Izquierda-derecha PDF Imprimir E-Mail

izquierda-derecha

Por la década de los 40, cuando “volvió a reír la primavera”, se usaban mucho las dicciones rojos y fascistas. Los rebeldes, al referirse al bando perdedor, eran los rojos. Y éstos, cuando largaban del bando ganador, eran los fascistas. Fue a mis ocho años cuando escuché por vez primera las dicciones de izquierdas o derechas, pero no sabía su significado.
Al poco, por los andurriales del barrio de Pescadería, en la explanada del muelle pesquero, aparecían todas las mañanas unos 300 soldados para hacer la instrucción marcando el paso al ritmo de tambores y cornetas; los chiquillos le poníamos letras groseras delante de las narices de la oficialidad. Otras veces las marchas guerreras eran suplidas por la voz aguardentosa del sargento de turno con su cantinela de “up, op; ep, aro...up, op; ep, aro...” con el correaje en la diestra, no sé para qué. Los chiquillos acompañábamos a la soldadesca por los flancos con nuestra letanía: “up, op,  papa y arró; up, op; papa y arró...”
Había un sargento chusquero que se las sabía toas. Y para que la golfería no sirviera de comparsa con su papa y arró, hacía marcar el paso con la saloma de “Izquierda, izquierda; izquierda derecha izquierda”... Y así hasta la saciedad.¿Qué querría decir el andobas con tanta izquierda y una sola derecha? Por un falso orgullo no quise preguntar a mis mayores; hasta que un día me di cuenta que cuando el menda decía izquierda, los famélicos soldados pisaban con el pie izquierdo; pero lo extraño era que mentaba derecha una vez por cuatro izquierda. Esta actitud, extraña para mi, se la dije a El Rasque, que por aquel entonces se embarcaba con mi padre. Y me contestó: ¡Porque es un rojo!
En la instrucción tenían media hora de descanso para hacer sus necesidades en las piedras del rompeolas. Luego se zampaban un bocata consistente en una rebaná de viento y un chorizo a la sombra, para rematar con un caldo de gallina en el mejor de los casos, o un cigarro liado con colillas de otros en papel Bambú.

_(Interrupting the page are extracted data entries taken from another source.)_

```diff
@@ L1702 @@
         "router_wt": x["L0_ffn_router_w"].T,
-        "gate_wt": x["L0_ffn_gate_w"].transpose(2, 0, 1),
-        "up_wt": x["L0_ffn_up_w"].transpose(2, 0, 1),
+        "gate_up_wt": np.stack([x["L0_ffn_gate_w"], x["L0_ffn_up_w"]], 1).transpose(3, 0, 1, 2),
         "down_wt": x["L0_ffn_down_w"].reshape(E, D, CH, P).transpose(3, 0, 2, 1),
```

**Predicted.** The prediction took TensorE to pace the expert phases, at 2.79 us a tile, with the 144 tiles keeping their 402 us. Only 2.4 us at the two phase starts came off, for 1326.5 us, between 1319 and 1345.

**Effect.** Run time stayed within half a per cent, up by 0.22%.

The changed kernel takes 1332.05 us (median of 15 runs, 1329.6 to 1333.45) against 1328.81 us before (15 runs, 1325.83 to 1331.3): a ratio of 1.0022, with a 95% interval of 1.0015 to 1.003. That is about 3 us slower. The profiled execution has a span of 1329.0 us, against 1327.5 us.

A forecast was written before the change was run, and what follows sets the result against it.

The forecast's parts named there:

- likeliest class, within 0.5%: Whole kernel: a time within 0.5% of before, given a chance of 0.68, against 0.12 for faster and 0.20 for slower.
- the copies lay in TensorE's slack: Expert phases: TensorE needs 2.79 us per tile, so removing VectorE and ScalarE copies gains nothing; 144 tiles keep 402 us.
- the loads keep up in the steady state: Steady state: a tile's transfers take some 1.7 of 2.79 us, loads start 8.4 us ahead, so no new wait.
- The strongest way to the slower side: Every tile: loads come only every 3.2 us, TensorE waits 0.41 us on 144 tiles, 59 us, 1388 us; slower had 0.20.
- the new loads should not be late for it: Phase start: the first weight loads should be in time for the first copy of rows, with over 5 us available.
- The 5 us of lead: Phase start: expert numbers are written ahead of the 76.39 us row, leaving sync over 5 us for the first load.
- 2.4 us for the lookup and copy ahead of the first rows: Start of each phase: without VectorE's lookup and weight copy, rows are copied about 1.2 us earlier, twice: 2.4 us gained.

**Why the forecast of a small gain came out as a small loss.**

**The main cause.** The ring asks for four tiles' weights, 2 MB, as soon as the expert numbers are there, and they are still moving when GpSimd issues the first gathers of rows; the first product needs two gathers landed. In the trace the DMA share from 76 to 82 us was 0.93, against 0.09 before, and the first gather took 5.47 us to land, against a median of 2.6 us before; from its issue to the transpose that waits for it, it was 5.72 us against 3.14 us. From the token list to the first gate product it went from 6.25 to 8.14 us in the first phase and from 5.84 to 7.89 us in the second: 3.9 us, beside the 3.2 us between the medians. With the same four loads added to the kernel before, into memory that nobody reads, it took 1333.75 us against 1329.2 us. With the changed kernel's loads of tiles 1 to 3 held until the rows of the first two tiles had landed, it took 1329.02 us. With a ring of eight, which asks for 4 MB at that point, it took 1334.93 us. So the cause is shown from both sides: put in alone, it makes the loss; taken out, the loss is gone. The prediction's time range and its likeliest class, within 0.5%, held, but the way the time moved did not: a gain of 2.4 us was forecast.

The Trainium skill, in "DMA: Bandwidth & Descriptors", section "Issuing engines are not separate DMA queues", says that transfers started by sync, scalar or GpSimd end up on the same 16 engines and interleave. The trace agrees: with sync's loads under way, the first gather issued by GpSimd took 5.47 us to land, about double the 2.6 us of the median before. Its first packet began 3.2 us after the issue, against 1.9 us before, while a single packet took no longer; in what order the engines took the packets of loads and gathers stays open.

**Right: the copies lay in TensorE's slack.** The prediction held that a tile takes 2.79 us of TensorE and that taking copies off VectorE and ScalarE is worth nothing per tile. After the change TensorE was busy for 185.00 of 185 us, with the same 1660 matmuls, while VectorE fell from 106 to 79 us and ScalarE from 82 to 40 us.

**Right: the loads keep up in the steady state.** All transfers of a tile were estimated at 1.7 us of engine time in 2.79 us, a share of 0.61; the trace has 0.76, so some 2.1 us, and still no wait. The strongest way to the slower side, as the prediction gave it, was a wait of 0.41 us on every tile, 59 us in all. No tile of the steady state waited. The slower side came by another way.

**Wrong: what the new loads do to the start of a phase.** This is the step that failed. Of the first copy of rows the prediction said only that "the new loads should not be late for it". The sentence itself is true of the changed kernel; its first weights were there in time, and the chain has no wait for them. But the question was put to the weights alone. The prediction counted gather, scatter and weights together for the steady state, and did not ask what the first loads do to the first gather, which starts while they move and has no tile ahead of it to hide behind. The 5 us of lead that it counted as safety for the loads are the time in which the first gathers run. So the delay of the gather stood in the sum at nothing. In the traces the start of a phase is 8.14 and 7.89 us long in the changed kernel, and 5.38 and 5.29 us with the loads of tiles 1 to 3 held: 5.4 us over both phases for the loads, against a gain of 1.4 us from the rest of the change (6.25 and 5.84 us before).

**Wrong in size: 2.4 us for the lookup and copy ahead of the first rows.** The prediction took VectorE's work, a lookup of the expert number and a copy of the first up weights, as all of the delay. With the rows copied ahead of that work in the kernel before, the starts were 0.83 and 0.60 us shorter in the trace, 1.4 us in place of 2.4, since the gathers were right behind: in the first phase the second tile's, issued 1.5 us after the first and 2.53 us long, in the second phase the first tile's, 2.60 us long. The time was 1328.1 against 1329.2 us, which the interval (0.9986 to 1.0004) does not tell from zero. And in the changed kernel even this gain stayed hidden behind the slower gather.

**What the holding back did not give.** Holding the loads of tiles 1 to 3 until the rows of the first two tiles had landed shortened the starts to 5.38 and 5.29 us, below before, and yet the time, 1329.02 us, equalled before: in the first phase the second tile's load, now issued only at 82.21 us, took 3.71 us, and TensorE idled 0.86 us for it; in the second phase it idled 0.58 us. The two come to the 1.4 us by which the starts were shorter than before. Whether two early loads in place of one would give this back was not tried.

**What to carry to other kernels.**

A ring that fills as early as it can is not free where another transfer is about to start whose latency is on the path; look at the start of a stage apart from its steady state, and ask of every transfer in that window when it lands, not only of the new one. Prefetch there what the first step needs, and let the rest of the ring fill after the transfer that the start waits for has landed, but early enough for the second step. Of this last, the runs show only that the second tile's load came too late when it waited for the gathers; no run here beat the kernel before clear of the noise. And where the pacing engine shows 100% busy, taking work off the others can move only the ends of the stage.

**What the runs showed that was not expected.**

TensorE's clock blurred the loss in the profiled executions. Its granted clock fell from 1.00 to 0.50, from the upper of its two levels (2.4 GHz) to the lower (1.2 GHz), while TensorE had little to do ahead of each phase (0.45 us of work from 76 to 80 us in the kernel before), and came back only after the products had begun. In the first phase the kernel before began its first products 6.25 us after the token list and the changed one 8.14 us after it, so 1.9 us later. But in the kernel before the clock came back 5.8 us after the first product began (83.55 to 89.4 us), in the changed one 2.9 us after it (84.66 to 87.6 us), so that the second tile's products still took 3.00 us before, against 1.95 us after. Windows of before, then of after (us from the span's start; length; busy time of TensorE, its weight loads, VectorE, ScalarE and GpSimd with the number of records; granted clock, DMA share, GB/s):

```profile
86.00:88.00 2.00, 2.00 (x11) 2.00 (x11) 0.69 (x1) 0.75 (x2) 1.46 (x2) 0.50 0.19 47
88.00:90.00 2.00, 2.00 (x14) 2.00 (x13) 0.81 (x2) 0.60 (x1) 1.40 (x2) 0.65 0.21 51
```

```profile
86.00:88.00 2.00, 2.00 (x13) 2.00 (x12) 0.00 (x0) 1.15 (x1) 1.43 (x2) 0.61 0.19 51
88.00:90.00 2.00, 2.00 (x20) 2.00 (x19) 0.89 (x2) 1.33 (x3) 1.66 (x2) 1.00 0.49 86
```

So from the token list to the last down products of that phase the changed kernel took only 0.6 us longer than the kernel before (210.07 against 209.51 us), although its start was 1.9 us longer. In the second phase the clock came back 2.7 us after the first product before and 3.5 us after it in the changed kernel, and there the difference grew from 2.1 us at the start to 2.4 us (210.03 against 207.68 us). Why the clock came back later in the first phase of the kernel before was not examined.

El sargento siempre se sentaba en cualquier piedra apartado de la soldadesca , cosa que aproveché para decirle:
¡Usted es rojo! ¿No?
- ¡Vete a la mierda, chaval!-, fue la lacónica respuesta, y ahí quedó el diálogo que pretendí entablar. Quince años después, estando faenando en el “mar Negro”, le recordé a El Rasque aquella anécdota. Mi tovarich me preguntó si sabía el origen de las derechas y de las izquierdas, y como le respondí que no; me soltó el siguiente rollo:
“Era en una asamblea donde se discutía si se debía trabajar de sol a sol durante los siete días de la semana y los doce meses del año. O había que hacer ocho horas con descanso dominicales y mes de vacaciones pagadas. El recinto donde se iba a celebrar el debate, con un aforo para doscientas personas, tenía un pasillo desde la puerta al escenario con sillas a ambos lados. El primero en entrar fue un minero con cara de famélico impregnado de carbón, que se sentó en el extremo de la última fila de la derecha. El segundo fue un orondo con chistera y puro, que al ver al paria se sentó lo más lejos posible. O sea; en el extremo opuesto, pero de la primera fila. Ya sabes, Dafalico, que en el primer tercio del siglo XX, la diferencia en el vestir era notoria entre ricos y pobres... Y así, conforme iban entrando, “cada pescao iba buscando su mallero” hasta que se llenó el local. Después de que cada ponente expuso su punto de vista, acordaron hacer la votación a mano alzada. Quien sea partidario de la jornada de ocho horas, descanso en domingo y un mes de vacaciones al año, que levante el brazo- dijo el portavoz-. Todos los de los asientos de la izquierda levantaron el brazo, más tres del otro lado. Ciento tres votos. Fueron mayoría, puesto que en el lado contrario eran noventa y siete  partidarios de dejar las cosas como estaban, salvo alguna abstención. Desde aquel día, tovadí Dafalico, partió el origen de que los más pobres sean de izquierdas y los otros de derechas”.
-Me has hecho un lío, tovarich. ¿No acabas de decirme que el minero se sentó a la derecha del pasillo y al extremo de las sillas? Y luego los que fueron entrando iban buscando su mallero. O sea; los pobres a la derecha del pasillo, y los ricos a la izquierda de ese pasillo...
-Eso es según se mire. O según se entienda, porque los ponentes sentados tras la mesa de la tribuna miraban al público, y los que levantaron el brazo estaban a la izquierda de los ponentes.